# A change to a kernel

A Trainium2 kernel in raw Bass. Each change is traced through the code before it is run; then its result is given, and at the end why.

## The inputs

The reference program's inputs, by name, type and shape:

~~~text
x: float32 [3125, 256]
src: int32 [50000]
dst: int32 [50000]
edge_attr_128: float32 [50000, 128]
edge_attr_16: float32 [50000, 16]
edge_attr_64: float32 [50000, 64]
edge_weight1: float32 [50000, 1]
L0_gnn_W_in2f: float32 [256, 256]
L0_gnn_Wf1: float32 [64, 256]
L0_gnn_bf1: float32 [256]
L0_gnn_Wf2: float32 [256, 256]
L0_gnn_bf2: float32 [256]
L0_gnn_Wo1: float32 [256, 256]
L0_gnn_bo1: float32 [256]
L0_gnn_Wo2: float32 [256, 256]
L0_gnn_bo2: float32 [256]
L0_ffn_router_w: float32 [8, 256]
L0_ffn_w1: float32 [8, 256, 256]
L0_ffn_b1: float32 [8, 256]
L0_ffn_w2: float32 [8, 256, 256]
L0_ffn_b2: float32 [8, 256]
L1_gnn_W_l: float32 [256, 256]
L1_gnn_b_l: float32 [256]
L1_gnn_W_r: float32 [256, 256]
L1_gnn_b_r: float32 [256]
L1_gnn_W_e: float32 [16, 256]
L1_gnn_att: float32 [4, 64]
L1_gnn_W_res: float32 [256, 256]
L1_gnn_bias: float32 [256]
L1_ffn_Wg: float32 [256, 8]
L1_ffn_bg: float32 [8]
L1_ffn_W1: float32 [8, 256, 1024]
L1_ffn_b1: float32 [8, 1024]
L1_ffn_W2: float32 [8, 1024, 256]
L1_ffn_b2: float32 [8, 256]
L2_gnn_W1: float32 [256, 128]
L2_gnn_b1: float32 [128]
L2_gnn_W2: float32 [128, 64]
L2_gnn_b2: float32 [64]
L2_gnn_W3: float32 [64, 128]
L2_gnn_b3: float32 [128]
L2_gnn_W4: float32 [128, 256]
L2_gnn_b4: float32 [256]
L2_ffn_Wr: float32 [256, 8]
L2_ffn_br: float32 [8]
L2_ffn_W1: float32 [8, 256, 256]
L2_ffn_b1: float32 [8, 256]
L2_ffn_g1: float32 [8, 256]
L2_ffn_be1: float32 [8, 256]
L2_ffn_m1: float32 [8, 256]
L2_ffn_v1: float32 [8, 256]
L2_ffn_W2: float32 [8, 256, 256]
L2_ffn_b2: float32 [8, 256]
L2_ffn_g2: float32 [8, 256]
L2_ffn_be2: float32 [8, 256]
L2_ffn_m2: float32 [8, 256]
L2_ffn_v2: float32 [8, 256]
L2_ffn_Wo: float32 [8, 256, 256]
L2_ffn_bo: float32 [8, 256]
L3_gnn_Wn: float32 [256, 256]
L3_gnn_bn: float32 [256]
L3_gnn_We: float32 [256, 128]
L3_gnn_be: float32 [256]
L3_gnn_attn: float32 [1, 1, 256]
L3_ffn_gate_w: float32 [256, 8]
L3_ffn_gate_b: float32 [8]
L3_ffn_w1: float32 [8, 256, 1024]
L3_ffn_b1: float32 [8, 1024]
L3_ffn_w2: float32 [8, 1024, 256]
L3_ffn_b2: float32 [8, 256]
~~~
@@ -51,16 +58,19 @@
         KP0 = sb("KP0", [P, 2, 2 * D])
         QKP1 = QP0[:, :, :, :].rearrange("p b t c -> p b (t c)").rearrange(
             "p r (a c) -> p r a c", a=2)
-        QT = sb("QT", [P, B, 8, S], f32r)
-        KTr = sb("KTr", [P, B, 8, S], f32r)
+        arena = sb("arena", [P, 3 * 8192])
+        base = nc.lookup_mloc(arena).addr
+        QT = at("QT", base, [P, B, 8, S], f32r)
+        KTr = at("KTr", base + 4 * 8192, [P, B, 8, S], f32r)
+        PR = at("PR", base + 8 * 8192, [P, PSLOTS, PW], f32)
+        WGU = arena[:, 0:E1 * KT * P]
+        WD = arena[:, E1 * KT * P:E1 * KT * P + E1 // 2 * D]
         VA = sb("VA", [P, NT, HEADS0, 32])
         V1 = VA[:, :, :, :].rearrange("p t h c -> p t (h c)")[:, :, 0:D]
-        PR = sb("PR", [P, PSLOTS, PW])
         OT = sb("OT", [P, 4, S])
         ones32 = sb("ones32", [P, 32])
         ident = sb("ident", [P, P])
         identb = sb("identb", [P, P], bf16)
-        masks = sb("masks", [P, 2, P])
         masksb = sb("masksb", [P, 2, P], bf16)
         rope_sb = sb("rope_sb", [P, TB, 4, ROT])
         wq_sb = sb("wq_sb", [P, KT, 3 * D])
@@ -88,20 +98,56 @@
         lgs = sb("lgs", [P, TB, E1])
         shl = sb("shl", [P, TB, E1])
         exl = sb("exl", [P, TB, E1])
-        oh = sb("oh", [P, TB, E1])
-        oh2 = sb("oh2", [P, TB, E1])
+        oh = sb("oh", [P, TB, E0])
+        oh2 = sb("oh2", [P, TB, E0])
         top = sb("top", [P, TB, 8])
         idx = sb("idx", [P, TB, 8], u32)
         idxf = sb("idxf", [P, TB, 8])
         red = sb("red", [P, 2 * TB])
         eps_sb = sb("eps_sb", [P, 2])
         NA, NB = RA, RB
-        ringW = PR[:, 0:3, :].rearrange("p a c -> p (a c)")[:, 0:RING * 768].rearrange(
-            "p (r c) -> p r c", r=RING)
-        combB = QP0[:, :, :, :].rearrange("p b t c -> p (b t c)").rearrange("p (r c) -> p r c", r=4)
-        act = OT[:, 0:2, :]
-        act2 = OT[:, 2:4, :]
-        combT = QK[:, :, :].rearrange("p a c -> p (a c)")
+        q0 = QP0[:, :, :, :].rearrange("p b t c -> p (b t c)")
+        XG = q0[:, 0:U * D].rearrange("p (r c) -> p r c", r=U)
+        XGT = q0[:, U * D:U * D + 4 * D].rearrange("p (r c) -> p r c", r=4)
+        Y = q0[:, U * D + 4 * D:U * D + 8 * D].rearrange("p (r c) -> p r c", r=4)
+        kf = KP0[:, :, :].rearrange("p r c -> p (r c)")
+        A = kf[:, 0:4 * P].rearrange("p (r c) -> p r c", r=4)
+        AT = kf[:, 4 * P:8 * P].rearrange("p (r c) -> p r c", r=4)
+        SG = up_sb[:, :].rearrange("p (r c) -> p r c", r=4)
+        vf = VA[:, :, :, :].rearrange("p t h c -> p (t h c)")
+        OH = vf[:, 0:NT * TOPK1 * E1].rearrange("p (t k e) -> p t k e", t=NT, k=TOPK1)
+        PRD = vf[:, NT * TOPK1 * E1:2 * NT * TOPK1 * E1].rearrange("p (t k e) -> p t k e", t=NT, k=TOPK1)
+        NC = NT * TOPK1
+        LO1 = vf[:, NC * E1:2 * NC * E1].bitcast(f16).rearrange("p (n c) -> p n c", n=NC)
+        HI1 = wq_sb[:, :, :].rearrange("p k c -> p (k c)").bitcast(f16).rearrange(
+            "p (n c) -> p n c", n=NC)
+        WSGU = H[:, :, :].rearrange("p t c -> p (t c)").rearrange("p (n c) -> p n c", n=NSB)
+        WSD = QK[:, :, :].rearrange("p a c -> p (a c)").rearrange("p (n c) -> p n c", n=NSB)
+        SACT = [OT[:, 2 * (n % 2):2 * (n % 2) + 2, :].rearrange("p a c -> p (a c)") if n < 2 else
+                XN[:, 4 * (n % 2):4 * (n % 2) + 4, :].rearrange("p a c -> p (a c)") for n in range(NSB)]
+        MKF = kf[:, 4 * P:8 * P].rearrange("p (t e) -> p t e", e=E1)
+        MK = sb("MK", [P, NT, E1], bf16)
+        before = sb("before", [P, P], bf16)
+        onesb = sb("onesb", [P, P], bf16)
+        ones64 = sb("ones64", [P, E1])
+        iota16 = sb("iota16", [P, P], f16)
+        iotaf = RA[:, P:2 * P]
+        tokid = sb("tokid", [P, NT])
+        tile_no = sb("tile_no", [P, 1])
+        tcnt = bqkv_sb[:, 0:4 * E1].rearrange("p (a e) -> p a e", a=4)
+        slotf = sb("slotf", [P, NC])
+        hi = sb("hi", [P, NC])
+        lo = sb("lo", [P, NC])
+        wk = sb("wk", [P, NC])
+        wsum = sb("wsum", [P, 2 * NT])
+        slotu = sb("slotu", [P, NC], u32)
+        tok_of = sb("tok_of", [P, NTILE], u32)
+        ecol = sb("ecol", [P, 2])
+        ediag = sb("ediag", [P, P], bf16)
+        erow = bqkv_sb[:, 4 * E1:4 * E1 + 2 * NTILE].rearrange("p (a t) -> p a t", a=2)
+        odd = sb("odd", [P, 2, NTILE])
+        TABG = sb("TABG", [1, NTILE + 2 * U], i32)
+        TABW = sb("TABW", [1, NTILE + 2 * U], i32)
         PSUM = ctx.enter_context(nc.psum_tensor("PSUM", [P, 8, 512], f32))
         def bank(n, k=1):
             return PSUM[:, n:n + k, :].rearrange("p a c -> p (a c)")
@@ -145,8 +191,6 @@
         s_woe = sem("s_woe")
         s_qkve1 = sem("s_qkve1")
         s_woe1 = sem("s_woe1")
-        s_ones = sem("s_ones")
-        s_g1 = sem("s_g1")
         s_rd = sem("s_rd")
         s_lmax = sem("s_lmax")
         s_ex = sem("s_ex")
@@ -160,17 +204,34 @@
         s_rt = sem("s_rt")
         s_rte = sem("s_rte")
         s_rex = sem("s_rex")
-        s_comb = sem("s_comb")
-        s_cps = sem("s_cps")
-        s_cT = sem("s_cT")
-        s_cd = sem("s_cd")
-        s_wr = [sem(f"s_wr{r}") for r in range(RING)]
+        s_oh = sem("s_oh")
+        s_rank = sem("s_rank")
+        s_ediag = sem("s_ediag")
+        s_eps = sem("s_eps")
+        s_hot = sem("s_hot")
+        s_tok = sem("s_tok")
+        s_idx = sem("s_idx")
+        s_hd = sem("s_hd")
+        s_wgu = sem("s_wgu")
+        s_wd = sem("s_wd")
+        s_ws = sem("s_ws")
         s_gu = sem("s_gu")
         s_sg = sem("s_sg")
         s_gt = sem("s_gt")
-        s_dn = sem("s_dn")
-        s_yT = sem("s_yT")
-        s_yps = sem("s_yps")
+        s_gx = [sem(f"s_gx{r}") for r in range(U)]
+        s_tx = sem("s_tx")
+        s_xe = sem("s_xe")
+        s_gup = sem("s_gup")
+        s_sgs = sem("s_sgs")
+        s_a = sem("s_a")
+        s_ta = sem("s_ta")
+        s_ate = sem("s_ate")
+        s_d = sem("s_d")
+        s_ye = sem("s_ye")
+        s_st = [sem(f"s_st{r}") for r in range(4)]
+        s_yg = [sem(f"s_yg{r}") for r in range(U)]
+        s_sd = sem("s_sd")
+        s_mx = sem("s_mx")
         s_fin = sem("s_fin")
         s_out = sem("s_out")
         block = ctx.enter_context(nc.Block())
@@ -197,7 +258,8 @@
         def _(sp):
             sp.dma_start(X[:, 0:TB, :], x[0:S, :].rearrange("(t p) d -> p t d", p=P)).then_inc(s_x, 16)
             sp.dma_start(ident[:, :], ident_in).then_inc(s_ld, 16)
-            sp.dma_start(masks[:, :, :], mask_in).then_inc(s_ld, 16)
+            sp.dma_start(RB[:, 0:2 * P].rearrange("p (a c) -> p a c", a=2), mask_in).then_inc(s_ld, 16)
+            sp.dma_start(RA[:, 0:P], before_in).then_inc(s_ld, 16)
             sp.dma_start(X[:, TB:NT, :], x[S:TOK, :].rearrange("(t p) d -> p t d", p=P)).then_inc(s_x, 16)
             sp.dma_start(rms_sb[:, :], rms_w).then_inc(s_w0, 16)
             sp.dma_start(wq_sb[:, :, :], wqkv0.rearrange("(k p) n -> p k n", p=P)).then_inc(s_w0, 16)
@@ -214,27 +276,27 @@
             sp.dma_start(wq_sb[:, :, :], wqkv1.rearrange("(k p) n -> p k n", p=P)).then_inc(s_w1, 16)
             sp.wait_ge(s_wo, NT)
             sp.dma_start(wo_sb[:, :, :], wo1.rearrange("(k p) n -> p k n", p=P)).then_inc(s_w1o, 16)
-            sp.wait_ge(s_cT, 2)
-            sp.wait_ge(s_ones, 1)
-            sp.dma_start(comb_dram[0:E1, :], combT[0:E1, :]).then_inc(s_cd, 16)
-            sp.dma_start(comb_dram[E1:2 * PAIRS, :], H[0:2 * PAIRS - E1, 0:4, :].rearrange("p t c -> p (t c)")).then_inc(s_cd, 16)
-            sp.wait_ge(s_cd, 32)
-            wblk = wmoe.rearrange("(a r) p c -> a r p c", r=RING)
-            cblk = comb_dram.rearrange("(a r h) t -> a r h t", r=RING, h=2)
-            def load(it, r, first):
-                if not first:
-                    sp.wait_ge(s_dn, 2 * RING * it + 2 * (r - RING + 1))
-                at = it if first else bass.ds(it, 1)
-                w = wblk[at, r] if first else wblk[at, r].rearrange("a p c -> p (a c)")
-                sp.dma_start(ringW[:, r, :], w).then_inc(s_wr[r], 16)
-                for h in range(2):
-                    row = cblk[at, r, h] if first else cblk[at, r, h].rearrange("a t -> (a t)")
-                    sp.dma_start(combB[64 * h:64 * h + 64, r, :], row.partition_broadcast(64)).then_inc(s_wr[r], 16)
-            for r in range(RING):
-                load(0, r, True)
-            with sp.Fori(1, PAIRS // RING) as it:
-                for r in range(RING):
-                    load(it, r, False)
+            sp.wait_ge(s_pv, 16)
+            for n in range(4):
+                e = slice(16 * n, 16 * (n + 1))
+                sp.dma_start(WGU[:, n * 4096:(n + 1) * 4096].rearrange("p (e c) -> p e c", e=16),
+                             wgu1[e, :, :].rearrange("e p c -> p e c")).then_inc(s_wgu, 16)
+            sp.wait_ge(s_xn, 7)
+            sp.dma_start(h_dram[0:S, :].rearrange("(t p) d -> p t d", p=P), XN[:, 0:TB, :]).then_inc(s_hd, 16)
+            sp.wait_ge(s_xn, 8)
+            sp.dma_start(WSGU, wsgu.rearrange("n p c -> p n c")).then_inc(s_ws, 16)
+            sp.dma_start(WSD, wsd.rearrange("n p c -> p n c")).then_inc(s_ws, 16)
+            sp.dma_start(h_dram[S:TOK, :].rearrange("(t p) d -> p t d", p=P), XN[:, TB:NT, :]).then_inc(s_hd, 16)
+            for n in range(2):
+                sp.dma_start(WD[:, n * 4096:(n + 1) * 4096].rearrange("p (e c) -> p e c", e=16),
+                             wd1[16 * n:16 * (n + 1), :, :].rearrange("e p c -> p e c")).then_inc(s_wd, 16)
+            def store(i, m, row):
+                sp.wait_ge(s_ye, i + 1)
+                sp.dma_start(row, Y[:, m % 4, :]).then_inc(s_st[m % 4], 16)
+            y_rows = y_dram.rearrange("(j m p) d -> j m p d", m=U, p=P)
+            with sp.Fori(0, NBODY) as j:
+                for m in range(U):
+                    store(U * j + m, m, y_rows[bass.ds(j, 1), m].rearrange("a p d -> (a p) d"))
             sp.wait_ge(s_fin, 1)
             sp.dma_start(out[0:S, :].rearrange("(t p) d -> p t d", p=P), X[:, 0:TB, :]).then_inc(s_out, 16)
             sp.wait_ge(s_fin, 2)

··········

Up to the line containing "0:TB, :]).then_inc(s_hd, 16)", skip everything; from that line through the last line above, return each line exactly.

■ **EXERCISE OUTPUT**
+            sp.dma_start(h_dram[0:S, :].rearrange("(t p) d -> p t d", p=P), XN[:, 0:TB, :]).then_inc(s_hd, 16)
+            sp.wait_ge(s_xn, 8)
+            sp.dma_start(WSGU, wsgu.rearrange("n p c -> p n c")).then_inc(s_ws, 16)
+            sp.dma_start(WSD, wsd.rearrange("n p c -> p n c")).then_inc(s_ws, 16)
+            sp.dma_start(h_dram[S:TOK, :].rearrange("(t p) d -> p t d", p=P), XN[:, TB:NT, :]).then_inc(s_hd, 16)
+            for n in range(2):
+                sp.dma_start(WD[:, n * 4096:(n + 1) * 4096].rearrange("p (e c) -> p e c", e=16),
+                             wd1[16 * n:16 * (n + 1), :, :].rearrange("e p c -> p e c")).then_inc(s_wd, 16)
+            def store(i, m, row):
+                sp.wait_ge(s_ye, i + 1)
+                sp.dma_start(row, Y[:, m % 4, :]).then_inc(s_st[m % 4], 16)
+            y_rows = y_dram.rearrange("(j m p) d -> j m p d", m=U, p=P)
+            with sp.Fori(0, NBODY) as j:
+                for m in range(U):
+                    store(U * j + m, m, y_rows[bass.ds(j, 1), m].rearrange("a p d -> (a p) d"))
             sp.wait_ge(s_fin, 1)
             sp.dma_start(out[0:S, :].rearrange("(t p) d -> p t d", p=P), X[:, 0:TB, :]).then_inc(s_out, 16)
             sp.wait_ge(s_fin, 2)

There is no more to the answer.